The vendor ecosystem surfaced at GTC illustrates how Vera Rubin is intended to reshape server supply chains. Cisco, Dell, HPE, Lenovo and Supermicro were listed as expected OEM partners to deliver Rubin‑based servers, and several cloud hosts were named as initial deployers. That list signals broad OEM engagement but also a tight dependency on a single platform design.

Nvidia’s corporate materials and independent writeups both say Rubin silicon and Vera CPU tape‑outs completed earlier and entered fabrication, and that sampling and production ramps kicked off in late 2025 and early 2026. Nvidia’s public timeline puts broad availability in H2 2026, though partners will stagger their offerings.

Beyond NVL72, Nvidia has previewed very large racks such as NVL576 and liquid‑cooled Kyber placements that push rack power into the hundreds of kilowatts.
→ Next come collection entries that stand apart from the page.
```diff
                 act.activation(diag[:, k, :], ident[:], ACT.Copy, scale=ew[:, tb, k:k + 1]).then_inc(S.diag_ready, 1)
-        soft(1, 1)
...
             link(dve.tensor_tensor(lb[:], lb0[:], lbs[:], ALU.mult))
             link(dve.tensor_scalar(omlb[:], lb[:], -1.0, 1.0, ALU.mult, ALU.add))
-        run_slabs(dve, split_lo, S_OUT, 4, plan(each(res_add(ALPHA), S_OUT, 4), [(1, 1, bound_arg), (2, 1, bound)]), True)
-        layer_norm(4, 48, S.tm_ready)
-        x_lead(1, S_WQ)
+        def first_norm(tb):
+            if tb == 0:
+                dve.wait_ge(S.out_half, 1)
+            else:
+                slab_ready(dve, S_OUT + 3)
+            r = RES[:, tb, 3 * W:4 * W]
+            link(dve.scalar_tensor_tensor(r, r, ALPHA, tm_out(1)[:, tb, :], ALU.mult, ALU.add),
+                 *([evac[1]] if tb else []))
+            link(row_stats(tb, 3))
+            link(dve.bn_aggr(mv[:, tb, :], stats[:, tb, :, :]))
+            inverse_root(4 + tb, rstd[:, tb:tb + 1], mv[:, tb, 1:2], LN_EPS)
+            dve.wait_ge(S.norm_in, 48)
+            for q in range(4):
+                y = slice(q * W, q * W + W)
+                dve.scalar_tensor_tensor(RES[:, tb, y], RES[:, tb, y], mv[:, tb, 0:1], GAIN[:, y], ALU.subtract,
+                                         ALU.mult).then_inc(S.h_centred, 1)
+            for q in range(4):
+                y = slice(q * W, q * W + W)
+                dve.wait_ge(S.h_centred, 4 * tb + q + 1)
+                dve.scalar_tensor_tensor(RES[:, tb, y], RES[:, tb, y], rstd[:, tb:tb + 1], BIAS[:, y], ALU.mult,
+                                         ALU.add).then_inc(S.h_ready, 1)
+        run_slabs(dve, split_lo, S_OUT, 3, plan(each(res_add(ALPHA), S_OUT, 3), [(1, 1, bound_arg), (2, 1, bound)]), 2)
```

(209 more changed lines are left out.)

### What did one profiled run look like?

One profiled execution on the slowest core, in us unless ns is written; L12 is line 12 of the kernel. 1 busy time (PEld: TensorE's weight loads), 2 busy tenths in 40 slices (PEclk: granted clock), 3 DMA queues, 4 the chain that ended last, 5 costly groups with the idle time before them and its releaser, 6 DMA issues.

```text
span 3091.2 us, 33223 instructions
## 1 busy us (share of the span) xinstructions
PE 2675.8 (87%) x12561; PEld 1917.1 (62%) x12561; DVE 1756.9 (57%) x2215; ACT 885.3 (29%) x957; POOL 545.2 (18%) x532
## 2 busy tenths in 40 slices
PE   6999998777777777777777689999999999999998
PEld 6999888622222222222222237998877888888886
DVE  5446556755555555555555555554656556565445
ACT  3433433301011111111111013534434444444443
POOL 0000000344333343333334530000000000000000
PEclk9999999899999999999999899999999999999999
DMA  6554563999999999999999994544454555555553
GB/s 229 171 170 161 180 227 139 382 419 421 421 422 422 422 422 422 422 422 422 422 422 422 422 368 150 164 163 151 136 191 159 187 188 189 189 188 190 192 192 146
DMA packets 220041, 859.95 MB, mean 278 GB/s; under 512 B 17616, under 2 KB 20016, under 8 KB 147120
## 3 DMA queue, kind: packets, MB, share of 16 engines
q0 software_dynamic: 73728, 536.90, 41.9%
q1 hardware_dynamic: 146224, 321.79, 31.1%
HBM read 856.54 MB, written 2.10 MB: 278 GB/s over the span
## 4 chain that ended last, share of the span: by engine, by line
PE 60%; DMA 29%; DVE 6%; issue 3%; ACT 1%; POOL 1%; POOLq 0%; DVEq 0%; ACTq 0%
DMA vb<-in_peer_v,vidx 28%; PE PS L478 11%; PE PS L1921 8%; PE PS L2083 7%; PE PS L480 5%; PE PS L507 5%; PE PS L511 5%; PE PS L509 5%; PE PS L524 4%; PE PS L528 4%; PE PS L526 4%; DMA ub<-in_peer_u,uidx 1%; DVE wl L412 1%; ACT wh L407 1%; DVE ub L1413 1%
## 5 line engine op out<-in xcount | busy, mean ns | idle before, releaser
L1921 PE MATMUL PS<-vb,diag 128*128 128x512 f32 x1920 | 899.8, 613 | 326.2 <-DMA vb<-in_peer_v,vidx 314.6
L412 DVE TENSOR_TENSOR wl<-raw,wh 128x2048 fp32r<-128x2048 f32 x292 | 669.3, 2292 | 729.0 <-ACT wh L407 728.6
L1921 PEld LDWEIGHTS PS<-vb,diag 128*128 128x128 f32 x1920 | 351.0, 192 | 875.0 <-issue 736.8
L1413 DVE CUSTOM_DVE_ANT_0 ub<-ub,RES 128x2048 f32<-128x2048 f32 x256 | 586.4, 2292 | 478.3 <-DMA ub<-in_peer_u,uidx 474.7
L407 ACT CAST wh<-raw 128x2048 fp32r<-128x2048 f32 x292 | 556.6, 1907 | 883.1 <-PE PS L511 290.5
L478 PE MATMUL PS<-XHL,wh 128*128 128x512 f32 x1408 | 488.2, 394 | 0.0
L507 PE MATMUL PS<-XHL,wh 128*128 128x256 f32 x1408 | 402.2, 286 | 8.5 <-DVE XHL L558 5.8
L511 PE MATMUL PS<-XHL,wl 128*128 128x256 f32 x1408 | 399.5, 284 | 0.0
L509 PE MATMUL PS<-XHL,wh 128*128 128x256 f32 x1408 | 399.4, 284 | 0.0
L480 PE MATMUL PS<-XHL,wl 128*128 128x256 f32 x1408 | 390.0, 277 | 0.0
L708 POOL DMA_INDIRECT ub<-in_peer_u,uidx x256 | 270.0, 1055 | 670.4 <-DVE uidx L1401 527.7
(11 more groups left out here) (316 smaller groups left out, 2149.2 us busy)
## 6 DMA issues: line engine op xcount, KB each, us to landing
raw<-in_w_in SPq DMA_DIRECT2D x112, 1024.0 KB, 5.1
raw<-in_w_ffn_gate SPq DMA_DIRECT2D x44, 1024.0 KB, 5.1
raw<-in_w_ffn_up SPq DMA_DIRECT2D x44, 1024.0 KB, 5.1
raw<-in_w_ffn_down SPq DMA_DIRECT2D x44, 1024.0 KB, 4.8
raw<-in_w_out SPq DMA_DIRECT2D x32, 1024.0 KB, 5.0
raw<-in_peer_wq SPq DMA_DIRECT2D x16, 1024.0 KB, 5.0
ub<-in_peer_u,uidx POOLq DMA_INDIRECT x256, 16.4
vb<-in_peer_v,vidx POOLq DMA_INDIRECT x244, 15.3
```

Those designs underline a trend toward megawatt‑class AI pods and will force data‑center operators to rethink cooling, floor space and power distribution.

Nvidia framed the Vera–Rubin effort as “extreme co‑design”: silicon, interconnect, networking, DPUs and software were developed together to hit sustained utilization and predictable latency rather than peak benchmarks alone. In practice that means new switch silicon, an updated DPU/SMX stack, and software for large‑model execution across the rack.

That breadth of co‑design also creates supply‑chain pressure points. Industry reporting flags risks around advanced packaging capacity, HBM4 memory ramps, and foundry schedules that could shape how fast OEMs and cloud providers can ship Rubin systems at scale. Customers and partners will watch availability windows closely.

For enterprises and cloud buyers, the platform promises consolidation: fewer, denser rack designs that can run training and long‑context reasoning workloads with lower overhead. But it also concentrates buying power and technical dependence, which could shift negotiating leverage toward platform owners and primary OEMs.

What to watch next: proof‑in‑production through partner rollouts in H2 2026, early performance and utilization data from cloud instances, and whether competing chip makers or open‑architecture server vendors can match the same level of co‑design. Nvidia’s GTC messages made clear that Rubins are meant for continuous, production‑grade AI — and the company says the ecosystem is ready to follow.